- Problem requirements -
If a line in the entries below includes "einsum", pick it out and copy it.

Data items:
· · · ·

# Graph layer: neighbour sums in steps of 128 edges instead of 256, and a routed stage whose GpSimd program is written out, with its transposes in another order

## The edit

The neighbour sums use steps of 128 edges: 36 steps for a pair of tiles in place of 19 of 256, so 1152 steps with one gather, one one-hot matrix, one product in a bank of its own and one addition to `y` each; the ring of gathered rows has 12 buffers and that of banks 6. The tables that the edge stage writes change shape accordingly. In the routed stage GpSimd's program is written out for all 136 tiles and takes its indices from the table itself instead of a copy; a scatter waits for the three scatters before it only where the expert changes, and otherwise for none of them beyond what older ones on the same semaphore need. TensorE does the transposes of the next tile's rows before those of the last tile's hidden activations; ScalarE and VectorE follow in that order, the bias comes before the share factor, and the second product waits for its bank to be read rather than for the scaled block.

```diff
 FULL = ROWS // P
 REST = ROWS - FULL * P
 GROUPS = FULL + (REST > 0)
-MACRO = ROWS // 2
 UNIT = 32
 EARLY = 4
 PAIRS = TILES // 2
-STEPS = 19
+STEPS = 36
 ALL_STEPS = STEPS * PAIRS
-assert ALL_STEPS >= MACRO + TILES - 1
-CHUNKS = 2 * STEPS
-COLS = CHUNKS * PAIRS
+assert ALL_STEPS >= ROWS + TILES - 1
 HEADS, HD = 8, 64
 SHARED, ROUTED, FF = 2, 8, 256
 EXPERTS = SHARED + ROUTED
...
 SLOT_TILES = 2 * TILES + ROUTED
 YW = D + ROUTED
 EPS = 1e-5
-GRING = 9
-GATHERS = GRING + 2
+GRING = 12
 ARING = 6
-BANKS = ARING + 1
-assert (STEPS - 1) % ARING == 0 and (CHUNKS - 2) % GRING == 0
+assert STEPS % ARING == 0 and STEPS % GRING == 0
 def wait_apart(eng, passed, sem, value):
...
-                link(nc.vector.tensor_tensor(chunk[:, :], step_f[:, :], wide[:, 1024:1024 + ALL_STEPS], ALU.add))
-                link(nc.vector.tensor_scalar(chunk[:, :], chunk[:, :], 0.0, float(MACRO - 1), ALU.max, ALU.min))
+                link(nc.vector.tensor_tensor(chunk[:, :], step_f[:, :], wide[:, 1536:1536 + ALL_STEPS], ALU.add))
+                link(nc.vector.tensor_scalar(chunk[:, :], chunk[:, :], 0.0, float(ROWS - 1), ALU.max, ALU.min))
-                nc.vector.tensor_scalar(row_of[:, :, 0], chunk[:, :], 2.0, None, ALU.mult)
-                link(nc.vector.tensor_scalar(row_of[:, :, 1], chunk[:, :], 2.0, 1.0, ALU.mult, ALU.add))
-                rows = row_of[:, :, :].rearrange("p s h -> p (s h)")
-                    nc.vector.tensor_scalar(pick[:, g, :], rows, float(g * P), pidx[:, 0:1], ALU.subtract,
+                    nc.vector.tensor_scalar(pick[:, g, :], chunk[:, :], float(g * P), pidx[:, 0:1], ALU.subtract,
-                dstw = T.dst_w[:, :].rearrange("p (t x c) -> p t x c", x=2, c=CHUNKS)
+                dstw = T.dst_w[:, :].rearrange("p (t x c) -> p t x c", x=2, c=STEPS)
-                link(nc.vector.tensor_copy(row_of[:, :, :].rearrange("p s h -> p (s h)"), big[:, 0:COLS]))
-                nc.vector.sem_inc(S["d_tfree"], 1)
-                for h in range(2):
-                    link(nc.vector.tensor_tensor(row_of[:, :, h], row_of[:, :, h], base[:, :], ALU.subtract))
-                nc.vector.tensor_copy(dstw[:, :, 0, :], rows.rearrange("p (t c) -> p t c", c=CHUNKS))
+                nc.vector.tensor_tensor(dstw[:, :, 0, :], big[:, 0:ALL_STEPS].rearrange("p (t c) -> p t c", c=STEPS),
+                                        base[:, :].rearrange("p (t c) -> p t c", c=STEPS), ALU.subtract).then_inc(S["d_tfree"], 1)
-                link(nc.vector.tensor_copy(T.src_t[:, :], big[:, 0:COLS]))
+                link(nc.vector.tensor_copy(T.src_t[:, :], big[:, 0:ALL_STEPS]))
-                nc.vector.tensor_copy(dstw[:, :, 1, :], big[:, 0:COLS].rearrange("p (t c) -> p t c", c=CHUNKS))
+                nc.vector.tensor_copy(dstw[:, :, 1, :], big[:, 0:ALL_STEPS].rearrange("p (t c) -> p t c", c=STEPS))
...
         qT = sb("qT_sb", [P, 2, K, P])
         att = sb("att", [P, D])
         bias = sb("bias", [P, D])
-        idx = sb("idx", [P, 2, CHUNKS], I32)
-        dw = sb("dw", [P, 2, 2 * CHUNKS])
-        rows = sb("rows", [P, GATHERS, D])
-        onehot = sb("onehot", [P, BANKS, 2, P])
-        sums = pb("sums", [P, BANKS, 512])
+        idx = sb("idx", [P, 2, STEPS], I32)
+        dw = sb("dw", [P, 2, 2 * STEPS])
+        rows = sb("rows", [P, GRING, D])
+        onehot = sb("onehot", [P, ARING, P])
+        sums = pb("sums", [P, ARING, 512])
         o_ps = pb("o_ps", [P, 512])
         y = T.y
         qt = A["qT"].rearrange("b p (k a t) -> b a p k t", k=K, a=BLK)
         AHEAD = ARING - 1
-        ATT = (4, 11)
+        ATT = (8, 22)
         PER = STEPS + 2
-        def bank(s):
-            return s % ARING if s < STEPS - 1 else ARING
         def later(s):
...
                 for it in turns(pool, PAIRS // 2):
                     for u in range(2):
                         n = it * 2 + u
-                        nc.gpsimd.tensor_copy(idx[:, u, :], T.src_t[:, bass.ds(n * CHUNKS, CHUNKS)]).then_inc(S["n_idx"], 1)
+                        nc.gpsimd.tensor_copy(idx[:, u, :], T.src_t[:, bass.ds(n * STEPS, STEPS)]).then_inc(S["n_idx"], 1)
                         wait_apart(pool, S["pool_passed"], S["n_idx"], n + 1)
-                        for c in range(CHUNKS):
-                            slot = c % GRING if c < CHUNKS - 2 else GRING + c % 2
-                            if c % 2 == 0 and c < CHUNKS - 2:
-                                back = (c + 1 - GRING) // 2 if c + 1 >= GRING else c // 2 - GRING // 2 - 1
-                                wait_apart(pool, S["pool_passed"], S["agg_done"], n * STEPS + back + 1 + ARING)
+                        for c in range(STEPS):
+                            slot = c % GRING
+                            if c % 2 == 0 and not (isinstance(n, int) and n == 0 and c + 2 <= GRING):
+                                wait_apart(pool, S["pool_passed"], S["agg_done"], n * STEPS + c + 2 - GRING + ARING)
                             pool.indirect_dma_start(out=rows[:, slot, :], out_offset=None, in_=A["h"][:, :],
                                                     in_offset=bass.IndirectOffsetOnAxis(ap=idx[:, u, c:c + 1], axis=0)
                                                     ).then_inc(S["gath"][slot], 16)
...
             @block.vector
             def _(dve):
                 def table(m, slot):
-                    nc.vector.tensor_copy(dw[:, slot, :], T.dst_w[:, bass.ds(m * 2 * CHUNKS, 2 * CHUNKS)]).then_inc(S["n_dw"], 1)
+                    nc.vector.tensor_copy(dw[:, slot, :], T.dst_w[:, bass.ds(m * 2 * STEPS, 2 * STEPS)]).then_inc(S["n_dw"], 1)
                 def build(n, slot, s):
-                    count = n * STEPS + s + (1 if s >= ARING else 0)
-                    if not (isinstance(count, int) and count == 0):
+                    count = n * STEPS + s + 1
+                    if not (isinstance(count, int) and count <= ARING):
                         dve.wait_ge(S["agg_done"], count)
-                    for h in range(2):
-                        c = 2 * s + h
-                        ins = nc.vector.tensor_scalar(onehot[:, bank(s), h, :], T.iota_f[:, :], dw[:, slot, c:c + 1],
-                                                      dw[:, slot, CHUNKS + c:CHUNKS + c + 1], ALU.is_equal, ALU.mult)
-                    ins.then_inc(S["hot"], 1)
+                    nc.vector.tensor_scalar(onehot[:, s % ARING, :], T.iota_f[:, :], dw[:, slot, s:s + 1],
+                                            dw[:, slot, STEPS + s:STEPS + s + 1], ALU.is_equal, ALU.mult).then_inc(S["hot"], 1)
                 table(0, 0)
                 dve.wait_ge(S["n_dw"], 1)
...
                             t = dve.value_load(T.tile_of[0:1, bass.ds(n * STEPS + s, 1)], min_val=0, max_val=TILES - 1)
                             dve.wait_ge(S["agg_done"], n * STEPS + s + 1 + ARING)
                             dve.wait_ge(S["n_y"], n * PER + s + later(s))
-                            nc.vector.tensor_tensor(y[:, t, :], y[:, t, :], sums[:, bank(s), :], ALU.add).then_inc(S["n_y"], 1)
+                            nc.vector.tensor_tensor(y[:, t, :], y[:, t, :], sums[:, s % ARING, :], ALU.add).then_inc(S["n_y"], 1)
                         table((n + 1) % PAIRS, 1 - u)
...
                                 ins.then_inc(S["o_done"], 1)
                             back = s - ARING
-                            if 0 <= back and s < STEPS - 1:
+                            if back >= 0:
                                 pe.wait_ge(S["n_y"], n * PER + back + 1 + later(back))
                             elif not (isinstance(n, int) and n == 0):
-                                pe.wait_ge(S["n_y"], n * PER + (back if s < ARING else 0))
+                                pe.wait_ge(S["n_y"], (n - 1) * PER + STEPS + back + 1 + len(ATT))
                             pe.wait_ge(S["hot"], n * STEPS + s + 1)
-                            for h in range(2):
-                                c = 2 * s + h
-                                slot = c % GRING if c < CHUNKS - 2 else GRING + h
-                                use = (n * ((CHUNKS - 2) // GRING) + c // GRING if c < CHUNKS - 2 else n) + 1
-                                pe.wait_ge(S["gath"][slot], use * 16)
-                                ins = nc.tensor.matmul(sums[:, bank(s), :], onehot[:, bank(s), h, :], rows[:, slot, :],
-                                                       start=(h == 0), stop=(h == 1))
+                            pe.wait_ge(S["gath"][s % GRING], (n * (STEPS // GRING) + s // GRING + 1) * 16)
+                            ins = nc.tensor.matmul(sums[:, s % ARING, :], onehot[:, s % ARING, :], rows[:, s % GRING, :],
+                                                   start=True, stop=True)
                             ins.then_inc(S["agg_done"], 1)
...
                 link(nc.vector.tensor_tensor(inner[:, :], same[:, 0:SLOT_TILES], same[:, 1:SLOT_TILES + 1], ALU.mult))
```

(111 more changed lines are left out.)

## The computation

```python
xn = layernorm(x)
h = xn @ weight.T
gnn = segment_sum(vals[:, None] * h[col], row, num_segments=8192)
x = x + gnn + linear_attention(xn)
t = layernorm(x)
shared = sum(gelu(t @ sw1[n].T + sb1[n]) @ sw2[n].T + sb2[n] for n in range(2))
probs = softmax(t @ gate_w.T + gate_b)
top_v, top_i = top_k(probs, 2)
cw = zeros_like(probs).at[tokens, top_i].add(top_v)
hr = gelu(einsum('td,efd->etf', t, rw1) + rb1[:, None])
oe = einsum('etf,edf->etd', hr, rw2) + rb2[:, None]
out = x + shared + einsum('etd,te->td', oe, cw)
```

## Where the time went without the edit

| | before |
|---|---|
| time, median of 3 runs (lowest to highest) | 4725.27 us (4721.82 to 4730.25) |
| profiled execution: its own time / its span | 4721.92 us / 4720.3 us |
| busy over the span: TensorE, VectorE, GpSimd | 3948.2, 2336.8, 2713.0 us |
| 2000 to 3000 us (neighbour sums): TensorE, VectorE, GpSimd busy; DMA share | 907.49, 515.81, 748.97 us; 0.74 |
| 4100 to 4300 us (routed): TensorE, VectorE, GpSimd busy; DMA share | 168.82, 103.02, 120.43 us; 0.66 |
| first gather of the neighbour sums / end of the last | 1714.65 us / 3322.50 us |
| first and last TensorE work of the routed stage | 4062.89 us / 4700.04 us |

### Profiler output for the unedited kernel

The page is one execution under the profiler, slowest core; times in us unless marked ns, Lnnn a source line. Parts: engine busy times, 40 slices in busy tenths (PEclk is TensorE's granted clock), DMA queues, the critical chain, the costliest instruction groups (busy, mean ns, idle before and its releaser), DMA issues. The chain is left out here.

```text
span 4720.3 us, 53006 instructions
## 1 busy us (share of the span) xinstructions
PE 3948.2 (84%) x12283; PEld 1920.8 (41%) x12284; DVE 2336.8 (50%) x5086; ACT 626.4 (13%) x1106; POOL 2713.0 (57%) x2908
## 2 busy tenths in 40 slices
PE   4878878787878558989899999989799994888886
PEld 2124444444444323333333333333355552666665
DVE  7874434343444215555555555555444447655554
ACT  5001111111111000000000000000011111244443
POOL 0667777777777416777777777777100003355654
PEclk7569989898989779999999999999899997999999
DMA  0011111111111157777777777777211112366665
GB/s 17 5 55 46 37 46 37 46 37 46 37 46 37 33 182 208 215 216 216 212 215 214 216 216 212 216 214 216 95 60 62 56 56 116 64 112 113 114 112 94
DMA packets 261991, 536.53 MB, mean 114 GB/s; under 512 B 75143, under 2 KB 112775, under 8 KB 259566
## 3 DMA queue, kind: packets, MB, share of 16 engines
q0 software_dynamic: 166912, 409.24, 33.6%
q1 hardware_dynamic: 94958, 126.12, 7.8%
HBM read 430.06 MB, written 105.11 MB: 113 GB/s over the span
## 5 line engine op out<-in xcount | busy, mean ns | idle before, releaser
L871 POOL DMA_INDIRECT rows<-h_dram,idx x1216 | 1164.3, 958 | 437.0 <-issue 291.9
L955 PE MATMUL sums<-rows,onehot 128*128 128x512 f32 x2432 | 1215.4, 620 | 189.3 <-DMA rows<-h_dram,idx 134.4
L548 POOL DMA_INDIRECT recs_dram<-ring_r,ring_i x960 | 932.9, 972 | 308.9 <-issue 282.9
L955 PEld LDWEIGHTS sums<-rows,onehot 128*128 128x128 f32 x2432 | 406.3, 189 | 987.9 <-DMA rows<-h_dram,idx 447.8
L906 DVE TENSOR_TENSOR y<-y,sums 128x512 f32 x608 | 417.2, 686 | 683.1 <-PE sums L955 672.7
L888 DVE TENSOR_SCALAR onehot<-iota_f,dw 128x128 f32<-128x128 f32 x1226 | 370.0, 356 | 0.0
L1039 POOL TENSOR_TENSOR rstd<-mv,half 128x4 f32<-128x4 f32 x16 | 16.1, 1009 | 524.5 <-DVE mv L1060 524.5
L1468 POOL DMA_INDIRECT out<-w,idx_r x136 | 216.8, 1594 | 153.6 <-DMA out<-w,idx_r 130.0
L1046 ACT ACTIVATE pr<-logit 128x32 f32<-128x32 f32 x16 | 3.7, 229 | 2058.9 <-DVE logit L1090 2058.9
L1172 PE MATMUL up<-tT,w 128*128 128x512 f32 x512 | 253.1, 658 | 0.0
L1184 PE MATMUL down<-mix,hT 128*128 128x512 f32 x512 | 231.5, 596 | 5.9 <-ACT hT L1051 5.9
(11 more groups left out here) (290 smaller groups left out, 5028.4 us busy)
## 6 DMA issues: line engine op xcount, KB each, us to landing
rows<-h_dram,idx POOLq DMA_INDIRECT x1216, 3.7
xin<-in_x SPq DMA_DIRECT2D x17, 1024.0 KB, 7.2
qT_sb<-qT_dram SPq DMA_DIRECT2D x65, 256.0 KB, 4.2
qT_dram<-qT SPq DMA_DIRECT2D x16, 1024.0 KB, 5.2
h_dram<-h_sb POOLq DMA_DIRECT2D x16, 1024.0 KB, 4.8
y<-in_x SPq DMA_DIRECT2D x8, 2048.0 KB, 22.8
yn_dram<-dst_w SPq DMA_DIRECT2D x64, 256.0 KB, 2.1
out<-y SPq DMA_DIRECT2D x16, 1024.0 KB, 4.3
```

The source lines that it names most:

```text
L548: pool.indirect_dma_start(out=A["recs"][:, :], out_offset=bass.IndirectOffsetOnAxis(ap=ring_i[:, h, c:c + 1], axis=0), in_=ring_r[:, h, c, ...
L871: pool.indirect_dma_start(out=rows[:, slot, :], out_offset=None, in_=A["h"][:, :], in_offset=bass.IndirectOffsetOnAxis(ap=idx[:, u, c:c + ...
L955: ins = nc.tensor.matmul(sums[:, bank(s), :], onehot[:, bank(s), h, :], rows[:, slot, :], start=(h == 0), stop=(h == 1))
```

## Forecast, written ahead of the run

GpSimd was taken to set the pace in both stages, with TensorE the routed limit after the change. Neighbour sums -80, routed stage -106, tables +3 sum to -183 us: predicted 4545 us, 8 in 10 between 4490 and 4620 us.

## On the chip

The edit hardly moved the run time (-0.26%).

· · · ·

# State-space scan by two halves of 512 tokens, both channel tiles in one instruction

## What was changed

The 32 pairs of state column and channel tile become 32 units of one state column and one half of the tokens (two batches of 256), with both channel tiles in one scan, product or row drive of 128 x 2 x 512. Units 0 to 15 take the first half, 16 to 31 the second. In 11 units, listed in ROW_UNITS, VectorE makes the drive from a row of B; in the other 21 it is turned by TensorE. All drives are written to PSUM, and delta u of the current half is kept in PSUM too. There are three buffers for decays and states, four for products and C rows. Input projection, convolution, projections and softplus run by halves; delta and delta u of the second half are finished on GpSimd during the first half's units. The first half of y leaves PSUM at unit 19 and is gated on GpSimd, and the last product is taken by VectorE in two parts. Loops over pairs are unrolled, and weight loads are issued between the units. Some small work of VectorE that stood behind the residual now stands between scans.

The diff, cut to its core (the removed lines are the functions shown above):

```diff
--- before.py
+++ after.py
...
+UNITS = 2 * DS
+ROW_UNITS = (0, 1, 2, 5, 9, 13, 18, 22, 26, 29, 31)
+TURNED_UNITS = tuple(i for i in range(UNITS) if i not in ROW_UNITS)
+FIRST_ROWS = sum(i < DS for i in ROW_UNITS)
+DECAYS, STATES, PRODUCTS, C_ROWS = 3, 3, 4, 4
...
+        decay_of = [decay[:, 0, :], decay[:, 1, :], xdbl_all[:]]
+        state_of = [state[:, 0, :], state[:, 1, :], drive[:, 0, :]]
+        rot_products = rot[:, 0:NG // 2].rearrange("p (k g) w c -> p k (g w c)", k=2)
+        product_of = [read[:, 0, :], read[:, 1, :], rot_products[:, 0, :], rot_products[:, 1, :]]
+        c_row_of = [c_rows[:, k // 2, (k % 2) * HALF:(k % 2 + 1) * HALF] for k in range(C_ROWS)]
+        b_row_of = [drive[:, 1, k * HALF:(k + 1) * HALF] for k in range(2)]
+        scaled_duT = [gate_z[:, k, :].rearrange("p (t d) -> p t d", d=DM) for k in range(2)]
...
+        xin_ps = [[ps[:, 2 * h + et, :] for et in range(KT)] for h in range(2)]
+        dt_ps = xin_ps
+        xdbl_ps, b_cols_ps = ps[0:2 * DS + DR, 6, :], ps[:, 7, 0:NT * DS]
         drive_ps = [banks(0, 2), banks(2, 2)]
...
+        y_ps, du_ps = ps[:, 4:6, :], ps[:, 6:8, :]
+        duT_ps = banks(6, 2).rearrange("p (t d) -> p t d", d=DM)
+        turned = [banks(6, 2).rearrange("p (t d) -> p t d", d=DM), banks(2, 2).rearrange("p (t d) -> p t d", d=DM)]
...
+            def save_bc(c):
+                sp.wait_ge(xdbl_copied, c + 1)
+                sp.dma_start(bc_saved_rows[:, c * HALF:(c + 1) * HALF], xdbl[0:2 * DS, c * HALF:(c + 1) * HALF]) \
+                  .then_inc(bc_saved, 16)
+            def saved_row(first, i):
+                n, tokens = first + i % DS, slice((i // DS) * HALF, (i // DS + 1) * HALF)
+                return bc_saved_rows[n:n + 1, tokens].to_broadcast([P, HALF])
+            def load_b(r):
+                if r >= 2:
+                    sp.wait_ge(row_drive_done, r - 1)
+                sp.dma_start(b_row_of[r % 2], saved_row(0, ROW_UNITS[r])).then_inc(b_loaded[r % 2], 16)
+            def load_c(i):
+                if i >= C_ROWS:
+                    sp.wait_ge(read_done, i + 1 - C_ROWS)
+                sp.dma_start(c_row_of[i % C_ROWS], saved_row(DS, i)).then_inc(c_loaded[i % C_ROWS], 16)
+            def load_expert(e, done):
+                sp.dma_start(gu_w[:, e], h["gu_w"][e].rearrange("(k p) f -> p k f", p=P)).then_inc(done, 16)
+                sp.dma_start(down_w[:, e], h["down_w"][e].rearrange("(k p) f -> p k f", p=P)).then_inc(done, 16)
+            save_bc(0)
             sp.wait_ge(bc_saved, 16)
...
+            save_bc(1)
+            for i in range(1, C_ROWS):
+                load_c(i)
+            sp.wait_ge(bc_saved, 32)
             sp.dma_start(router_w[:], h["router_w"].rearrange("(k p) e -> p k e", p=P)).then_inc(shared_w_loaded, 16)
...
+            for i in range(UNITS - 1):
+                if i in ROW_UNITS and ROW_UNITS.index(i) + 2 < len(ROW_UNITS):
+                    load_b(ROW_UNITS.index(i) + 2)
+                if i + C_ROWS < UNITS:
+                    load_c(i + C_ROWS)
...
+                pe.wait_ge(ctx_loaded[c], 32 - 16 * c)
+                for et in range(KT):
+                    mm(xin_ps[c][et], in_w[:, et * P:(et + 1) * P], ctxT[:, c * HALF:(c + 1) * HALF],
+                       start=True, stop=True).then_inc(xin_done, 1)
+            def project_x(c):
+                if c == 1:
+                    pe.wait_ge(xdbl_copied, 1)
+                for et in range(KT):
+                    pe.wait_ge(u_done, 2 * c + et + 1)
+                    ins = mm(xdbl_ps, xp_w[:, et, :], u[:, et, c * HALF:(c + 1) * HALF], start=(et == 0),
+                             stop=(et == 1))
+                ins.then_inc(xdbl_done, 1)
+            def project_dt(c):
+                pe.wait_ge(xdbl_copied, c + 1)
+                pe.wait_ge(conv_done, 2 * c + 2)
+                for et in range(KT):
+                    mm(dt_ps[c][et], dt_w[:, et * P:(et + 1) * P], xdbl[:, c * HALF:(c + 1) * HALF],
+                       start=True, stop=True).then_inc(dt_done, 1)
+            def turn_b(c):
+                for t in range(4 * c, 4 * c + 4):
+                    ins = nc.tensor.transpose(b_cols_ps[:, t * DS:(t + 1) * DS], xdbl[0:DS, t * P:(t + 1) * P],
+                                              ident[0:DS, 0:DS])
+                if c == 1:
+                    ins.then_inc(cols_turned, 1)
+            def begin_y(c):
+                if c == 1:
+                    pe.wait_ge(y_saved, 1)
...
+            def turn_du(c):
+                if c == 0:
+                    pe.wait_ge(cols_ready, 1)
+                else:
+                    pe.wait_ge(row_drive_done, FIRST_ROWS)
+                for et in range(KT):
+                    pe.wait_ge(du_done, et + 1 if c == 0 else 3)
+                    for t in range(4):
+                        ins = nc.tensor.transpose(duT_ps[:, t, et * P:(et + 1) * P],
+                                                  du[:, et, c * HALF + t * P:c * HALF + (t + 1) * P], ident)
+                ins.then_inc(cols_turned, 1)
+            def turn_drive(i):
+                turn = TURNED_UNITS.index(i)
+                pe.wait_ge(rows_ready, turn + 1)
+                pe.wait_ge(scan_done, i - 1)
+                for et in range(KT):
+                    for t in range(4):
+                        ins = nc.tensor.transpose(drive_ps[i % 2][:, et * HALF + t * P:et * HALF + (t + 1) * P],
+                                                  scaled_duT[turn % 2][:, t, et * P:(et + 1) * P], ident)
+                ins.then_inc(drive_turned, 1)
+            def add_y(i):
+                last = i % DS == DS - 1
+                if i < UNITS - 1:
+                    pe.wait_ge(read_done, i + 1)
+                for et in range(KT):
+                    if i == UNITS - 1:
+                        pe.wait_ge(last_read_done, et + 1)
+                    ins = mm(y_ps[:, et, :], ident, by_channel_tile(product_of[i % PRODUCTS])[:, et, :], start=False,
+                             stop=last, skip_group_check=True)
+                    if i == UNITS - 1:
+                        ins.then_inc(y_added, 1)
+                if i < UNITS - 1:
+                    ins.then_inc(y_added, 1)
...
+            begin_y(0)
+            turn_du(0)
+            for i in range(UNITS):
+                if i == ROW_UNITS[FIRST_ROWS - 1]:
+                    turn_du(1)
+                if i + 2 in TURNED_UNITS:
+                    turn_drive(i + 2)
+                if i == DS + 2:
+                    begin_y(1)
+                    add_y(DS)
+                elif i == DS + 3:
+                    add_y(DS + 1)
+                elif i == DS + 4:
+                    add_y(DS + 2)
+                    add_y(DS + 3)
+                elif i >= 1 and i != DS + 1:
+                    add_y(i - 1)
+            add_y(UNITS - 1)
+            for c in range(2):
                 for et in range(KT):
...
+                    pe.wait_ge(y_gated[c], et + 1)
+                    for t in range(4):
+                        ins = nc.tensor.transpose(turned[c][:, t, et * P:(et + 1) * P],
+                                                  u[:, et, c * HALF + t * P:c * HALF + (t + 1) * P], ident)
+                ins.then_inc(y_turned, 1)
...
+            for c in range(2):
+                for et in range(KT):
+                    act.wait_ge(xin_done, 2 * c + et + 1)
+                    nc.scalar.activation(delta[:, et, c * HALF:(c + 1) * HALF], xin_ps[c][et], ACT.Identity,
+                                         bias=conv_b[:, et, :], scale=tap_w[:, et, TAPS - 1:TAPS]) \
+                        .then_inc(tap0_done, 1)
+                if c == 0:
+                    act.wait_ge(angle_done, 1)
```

· · · ·

- Written response -
hr = gelu(einsum('td,efd->etf', t, rw1) + rb1[:, None])
oe = einsum('etf,edf->etd', hr, rw2) + rb2[:, None]
out = x + shared + einsum('etd,te->td', oe, cw)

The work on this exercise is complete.